Wednesday, September 8
<JONATHAN>
Ms. Copycat was in my spot when I got on the subway this morning. I can't even begin to fathom why on earth she's not moving. I keep giving her my scariest stink eye, trying to get her to move. Stubborn girl won't budge.
She reminds me of Ethan, somehow. I hate that about her. This girl shouldn't remind me of my brother. She's nothing like him, from what I can tell.
Gosh. If Ethan was still here, I think he'd be trying to hit on her. Or pushing me to try to hit on her.
He's not here. I still have trouble living with it.
I think today at lunch I'll go to one of the outside tables. Maybe it'll help me go unnoticed. If I know West as well as I think I do, he'll fight but ultimately come with me.
I never thought Wesley Beckett would be my best friend. He was Ethan's before he was mine, and I never could stand him until Ethan died. I have no idea how West managed to get through to me, but he did. I'd never verbally admit it but I'm actually really happy he did.
Subway's stopping. If West doesn't pester me, I may (or may not) write at lunch.
••••
<ANELIESE>
So because I went to sleep so early, I woke up at like 3 A.M. Then I got on my laptop and pulled up Guardians of the Galaxy.
I have no idea why, but Ronan seems like a really cool name for a guy. My favorite part of that entire movie is when Peter starts to dance and Ronan starts looking at him like, "...the fu...?"
Anyways. Because I woke up at 3, I'm already tired, and it's the morning. I'm on the subway now and Subway Dude Jonathan keeps shooting me death glares. What the hell did I ever do to him?

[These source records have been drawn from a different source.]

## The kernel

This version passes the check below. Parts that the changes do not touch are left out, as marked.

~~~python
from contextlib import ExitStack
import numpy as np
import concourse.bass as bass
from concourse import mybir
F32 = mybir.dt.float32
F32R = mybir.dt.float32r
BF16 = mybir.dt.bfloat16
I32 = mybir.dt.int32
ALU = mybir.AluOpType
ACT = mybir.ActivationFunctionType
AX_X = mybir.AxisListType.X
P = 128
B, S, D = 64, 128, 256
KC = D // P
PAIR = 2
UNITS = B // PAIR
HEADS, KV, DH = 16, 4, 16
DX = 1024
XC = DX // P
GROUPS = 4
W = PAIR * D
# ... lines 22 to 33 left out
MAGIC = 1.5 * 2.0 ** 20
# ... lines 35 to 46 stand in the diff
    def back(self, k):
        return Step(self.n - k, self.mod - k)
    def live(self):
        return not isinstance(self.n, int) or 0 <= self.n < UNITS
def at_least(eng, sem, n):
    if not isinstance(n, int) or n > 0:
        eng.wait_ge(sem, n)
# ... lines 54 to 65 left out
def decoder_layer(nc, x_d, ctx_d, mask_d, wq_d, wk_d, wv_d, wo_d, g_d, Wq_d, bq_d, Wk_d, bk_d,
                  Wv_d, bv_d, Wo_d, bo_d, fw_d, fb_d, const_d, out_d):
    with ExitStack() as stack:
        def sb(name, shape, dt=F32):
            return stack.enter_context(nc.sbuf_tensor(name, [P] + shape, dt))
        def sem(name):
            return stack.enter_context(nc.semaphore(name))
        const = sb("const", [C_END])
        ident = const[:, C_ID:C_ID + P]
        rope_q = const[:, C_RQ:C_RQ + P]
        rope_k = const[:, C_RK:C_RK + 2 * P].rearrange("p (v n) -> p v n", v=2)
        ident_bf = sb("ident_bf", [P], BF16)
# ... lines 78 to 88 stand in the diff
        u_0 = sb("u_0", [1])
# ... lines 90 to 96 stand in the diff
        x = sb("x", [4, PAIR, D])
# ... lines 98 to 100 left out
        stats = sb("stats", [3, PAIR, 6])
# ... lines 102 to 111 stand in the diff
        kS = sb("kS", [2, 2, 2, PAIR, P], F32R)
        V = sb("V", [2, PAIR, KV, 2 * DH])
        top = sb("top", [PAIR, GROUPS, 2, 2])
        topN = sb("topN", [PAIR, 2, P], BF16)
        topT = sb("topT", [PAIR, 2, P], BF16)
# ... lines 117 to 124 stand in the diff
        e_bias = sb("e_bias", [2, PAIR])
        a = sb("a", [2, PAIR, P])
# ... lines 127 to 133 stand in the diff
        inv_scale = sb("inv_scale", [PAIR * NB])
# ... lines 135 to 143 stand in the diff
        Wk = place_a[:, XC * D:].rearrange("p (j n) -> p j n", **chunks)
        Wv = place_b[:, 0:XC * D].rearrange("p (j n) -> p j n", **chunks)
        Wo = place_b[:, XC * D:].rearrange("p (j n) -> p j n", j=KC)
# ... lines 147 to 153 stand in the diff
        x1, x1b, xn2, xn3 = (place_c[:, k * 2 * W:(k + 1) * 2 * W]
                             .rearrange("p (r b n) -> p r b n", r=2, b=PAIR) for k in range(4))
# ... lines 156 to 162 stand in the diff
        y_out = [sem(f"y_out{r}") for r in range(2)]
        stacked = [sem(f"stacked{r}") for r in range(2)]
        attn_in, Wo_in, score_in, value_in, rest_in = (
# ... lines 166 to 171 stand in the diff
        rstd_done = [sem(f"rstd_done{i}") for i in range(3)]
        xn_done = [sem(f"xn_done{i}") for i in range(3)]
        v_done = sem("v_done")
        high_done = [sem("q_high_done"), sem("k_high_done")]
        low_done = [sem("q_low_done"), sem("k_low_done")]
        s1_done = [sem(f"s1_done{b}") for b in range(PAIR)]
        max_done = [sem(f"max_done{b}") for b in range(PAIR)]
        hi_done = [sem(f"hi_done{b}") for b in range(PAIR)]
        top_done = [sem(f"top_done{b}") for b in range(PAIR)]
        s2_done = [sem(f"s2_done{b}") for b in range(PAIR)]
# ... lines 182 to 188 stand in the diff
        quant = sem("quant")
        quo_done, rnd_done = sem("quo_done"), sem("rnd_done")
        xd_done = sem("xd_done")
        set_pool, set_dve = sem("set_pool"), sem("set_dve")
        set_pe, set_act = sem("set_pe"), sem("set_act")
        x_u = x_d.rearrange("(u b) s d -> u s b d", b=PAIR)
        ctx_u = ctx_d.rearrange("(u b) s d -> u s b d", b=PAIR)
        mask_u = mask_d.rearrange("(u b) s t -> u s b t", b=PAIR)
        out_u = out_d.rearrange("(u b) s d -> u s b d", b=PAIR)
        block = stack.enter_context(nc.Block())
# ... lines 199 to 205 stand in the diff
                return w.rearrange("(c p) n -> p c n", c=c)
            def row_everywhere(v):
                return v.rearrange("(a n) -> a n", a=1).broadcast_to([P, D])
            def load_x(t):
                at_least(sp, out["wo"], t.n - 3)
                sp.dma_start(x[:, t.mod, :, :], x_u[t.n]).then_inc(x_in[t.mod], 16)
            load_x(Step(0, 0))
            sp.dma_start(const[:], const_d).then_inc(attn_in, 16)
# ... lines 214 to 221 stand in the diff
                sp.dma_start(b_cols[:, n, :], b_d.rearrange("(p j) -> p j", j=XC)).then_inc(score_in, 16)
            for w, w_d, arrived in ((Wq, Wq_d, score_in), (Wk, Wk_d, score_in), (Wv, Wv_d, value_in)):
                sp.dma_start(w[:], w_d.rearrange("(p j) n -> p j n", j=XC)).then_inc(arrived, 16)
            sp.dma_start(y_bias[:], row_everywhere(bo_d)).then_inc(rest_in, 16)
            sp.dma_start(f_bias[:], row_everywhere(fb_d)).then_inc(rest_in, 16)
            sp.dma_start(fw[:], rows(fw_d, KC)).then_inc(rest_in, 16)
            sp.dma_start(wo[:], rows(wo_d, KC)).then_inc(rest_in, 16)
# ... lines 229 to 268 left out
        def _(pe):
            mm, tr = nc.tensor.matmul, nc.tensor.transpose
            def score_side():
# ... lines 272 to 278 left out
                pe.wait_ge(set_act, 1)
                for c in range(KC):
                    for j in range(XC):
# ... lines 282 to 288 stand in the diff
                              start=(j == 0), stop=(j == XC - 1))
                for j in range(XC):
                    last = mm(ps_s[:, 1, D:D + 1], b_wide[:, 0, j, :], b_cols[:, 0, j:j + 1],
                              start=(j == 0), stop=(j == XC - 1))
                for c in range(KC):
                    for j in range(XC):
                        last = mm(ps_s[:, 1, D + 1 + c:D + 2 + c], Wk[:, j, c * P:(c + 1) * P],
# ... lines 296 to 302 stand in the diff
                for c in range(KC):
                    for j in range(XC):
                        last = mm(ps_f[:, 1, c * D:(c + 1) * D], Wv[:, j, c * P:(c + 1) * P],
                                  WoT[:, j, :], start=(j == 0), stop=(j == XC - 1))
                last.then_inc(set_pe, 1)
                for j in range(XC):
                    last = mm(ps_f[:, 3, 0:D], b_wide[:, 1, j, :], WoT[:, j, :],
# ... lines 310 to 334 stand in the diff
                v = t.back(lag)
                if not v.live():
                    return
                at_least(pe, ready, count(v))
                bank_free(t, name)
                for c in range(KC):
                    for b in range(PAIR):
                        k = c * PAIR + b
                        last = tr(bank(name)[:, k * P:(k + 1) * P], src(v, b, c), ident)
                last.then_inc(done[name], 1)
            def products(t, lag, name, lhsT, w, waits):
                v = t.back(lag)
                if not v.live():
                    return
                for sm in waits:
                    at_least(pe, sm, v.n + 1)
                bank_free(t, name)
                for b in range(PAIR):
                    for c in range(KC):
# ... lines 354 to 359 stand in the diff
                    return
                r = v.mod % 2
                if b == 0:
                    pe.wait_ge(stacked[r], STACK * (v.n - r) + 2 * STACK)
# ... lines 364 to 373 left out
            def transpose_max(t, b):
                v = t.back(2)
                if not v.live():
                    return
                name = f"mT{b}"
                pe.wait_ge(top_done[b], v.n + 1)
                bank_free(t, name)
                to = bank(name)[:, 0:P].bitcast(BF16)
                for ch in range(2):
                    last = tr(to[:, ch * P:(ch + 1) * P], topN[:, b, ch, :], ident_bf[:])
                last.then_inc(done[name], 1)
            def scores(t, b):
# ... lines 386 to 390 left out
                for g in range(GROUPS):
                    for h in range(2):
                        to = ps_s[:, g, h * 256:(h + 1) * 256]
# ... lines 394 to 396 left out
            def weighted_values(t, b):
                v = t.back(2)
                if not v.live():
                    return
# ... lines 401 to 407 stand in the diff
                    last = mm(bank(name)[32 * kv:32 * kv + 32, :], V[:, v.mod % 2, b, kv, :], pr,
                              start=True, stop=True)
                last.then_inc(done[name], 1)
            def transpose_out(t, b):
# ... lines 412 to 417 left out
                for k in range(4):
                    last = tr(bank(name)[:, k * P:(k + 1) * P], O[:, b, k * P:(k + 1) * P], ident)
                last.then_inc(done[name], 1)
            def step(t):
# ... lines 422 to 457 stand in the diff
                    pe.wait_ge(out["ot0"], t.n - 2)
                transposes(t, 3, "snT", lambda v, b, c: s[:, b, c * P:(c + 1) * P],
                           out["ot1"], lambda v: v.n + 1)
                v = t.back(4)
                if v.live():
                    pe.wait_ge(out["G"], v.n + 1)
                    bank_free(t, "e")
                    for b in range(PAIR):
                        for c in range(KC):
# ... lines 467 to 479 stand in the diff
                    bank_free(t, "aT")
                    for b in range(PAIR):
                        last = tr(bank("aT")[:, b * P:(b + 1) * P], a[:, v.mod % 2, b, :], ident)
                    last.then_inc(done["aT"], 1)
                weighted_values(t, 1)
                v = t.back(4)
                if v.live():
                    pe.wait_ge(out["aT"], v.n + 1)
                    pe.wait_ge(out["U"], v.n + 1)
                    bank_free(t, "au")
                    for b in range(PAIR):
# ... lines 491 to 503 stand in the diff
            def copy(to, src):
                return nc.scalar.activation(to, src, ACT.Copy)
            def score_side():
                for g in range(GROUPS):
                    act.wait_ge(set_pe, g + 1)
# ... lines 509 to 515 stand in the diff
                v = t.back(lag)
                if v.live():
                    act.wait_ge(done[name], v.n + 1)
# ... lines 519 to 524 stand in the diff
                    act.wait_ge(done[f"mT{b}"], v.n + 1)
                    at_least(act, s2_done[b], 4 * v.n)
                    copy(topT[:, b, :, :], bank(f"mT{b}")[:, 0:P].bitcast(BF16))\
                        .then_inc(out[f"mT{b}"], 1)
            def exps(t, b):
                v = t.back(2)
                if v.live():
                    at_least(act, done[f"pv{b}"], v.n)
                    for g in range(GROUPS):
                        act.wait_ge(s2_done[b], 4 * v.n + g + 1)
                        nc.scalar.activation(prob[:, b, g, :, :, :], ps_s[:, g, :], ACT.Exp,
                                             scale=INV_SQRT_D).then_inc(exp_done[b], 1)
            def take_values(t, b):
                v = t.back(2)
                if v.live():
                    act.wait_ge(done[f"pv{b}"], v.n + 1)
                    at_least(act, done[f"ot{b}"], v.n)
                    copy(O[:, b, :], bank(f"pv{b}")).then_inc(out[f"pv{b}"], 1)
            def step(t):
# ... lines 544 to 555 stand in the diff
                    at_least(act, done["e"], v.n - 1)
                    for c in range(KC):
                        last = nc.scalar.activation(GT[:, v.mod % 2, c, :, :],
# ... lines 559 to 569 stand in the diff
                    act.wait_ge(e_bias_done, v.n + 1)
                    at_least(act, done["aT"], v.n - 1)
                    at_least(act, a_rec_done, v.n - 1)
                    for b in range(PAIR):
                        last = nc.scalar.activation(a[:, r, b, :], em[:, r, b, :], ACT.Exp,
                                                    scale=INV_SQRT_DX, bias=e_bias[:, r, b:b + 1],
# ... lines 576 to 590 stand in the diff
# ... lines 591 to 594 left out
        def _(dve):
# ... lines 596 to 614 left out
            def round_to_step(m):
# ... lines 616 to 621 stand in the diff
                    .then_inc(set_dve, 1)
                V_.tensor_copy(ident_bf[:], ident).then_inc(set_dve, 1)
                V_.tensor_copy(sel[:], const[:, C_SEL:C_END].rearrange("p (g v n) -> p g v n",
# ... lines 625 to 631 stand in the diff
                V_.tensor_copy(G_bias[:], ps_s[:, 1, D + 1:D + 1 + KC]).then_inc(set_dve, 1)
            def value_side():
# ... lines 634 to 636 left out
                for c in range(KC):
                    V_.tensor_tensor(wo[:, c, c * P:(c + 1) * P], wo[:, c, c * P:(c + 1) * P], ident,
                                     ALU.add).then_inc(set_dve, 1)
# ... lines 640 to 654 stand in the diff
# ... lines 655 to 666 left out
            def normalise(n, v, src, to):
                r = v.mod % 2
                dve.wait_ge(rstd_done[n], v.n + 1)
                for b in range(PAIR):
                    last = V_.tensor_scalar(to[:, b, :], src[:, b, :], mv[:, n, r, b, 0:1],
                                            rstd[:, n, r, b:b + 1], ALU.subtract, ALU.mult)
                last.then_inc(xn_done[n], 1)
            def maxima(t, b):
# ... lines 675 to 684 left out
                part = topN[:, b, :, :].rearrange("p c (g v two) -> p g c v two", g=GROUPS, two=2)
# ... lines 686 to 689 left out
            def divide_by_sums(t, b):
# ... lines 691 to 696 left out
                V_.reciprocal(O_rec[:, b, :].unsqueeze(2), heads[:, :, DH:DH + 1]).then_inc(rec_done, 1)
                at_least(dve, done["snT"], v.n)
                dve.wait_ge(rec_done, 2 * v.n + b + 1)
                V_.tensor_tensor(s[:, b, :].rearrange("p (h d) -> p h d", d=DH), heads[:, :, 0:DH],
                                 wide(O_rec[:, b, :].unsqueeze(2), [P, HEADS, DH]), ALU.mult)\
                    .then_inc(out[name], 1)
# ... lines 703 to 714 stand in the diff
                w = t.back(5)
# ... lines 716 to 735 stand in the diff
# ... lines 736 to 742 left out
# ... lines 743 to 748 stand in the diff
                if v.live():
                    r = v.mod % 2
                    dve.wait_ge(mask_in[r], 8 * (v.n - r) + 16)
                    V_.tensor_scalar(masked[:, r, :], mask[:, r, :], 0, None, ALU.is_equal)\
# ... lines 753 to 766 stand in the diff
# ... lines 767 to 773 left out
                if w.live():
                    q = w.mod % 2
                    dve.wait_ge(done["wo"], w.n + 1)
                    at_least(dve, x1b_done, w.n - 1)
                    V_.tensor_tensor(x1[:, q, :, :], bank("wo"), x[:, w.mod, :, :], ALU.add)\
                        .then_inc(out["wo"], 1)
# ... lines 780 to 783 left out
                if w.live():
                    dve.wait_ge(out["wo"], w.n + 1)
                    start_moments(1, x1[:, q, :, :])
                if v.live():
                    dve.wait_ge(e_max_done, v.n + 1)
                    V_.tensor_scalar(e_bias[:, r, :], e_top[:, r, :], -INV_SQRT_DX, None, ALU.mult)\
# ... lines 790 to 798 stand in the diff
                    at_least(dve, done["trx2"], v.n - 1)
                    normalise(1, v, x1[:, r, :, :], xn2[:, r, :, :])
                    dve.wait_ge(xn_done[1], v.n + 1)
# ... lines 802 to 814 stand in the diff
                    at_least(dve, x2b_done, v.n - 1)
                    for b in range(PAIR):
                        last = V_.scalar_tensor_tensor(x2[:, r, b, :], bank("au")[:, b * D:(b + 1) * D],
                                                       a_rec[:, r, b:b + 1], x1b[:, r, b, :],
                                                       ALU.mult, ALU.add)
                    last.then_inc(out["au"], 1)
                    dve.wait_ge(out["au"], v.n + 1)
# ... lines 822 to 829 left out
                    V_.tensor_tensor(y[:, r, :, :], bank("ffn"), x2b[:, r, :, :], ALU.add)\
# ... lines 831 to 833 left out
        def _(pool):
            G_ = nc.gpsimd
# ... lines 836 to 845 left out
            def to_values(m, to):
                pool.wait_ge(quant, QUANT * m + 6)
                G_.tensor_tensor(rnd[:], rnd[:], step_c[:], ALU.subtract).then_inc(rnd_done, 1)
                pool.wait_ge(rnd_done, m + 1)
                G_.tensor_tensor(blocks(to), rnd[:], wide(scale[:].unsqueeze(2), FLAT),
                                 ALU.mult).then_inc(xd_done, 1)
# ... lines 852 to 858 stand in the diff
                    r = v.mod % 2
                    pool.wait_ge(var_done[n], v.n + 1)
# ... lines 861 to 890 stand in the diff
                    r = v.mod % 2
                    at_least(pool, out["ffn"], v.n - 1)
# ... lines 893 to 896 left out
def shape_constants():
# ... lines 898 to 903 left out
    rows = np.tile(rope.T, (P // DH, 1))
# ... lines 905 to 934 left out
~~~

I mean, it's not like I ripped his heart out the same way I got mine ripped out. It's not like I destroyed his trust in the opposite gender. It's not like I broke his faith in love. I have never even spoken a freaking word to him. I do not get why he's looking at me like that.
I need a friend. The last one I had was Angie and she backstabbed me. I never wrote out the details, I know, but I just can't bring myself to yet.
Somehow, other than Subway Boy's withering stink-eyes, I find the subway to be calming. I like it. It's a step up from riding the bus back home. Well... not home, I guess... back in Florida.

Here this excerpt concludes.